##### Provided material
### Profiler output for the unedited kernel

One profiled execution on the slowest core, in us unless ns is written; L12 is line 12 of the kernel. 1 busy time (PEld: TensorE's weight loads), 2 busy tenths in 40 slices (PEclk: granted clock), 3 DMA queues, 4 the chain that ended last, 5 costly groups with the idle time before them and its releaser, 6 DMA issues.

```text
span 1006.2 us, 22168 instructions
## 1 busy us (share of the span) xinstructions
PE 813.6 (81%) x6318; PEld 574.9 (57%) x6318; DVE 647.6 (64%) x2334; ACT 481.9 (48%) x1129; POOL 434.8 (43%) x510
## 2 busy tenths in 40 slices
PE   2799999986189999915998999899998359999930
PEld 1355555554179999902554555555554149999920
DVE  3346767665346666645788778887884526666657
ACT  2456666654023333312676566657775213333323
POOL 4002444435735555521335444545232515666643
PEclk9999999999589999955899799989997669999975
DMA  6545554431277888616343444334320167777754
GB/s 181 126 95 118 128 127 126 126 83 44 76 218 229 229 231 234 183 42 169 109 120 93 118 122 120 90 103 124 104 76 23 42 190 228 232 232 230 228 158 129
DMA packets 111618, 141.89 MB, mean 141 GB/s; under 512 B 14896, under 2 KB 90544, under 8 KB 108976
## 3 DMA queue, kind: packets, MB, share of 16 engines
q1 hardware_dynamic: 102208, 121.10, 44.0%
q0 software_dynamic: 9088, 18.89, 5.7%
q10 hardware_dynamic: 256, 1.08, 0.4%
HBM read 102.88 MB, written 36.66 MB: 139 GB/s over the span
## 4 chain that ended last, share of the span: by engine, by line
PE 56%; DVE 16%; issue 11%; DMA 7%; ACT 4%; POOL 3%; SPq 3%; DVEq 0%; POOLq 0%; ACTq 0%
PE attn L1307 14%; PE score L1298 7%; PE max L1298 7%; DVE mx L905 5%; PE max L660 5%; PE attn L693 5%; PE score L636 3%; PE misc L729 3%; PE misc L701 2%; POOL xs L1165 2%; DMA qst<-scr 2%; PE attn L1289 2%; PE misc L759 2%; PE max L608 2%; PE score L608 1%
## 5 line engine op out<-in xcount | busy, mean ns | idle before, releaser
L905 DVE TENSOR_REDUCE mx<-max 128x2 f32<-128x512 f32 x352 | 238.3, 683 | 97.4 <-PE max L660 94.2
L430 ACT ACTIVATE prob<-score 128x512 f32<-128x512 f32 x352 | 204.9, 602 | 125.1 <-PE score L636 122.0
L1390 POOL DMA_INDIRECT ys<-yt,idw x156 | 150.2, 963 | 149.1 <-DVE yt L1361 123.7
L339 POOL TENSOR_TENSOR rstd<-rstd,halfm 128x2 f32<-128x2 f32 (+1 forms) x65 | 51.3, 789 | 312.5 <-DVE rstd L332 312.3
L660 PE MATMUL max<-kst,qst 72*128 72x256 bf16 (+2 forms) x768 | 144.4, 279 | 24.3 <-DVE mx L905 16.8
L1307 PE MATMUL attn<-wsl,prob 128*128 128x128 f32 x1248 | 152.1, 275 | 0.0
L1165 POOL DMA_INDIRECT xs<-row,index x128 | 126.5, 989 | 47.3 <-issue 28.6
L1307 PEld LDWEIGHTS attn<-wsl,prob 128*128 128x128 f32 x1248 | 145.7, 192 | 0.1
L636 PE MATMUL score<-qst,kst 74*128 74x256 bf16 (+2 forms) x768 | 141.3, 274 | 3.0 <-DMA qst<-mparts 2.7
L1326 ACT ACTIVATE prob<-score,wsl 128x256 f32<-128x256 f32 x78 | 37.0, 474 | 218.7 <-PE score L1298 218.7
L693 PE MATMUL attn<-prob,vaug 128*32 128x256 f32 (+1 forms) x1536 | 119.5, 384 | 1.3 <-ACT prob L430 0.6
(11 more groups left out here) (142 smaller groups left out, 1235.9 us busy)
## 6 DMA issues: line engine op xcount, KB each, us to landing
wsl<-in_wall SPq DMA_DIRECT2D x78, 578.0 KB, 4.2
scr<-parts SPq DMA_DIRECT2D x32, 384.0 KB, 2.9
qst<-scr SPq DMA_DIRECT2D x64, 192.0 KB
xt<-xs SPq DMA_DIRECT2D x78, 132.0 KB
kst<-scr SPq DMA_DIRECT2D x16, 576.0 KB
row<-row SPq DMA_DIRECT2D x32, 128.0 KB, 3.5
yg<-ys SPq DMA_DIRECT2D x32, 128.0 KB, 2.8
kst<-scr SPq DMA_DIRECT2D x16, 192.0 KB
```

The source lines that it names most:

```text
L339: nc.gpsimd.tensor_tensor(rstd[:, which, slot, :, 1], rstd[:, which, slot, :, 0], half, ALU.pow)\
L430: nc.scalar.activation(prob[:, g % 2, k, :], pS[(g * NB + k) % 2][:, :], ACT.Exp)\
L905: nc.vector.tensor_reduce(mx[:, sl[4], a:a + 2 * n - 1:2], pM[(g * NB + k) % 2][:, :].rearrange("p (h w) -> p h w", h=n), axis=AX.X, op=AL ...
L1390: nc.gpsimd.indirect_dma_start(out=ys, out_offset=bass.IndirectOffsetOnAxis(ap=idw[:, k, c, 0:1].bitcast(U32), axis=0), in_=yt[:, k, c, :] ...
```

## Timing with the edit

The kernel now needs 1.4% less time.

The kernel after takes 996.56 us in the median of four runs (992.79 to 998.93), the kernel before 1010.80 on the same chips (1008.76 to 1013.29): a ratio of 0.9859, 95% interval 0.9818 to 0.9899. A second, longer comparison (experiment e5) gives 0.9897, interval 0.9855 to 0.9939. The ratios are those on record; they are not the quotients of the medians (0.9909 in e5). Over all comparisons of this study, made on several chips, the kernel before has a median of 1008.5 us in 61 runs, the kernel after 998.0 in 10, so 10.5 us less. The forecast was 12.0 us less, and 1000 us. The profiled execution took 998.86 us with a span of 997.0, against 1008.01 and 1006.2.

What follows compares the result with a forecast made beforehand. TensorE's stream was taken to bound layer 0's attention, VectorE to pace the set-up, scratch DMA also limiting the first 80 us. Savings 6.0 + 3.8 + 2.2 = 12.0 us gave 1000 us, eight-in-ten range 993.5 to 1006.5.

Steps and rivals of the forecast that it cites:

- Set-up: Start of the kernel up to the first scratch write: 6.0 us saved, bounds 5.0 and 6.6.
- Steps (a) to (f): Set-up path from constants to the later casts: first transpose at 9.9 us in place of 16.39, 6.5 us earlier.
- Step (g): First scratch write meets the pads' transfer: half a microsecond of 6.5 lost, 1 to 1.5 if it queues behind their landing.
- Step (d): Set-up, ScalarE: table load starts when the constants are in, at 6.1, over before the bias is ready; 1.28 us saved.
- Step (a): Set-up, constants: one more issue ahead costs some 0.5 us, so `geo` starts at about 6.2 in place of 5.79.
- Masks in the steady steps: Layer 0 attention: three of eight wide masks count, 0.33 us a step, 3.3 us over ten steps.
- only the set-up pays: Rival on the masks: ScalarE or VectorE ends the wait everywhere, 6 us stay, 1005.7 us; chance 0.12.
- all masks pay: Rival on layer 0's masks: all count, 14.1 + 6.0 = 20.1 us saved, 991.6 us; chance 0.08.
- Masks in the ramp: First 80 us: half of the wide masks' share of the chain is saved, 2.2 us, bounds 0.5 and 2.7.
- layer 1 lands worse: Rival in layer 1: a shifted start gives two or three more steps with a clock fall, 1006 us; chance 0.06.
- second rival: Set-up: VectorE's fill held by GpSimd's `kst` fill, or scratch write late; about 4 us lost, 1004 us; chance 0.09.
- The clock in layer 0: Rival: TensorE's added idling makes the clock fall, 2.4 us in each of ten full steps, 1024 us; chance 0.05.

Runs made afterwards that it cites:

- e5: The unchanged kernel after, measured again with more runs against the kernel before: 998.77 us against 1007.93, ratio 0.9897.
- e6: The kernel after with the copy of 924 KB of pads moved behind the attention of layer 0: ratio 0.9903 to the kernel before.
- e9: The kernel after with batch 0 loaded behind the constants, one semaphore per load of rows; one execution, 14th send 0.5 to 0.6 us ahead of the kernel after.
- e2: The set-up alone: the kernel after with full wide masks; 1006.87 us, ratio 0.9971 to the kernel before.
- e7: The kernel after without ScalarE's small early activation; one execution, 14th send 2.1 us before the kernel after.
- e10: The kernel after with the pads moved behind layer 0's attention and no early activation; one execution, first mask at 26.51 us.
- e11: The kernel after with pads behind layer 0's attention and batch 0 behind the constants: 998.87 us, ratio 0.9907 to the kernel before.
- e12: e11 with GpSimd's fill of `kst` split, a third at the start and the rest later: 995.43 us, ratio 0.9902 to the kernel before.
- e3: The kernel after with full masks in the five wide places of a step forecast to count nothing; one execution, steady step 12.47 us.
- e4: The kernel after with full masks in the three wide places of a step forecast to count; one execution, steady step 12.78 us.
##########
Those lines above that contain the string "groups" should be returned.

## [Output of the task]
One profiled execution on the slowest core, in us unless ns is written; L12 is line 12 of the kernel. 1 busy time (PEld: TensorE's weight loads), 2 busy tenths in 40 slices (PEclk: granted clock), 3 DMA queues, 4 the chain that ended last, 5 costly groups with the idle time before them and its releaser, 6 DMA issues.
(11 more groups left out here) (142 smaller groups left out, 1235.9 us busy)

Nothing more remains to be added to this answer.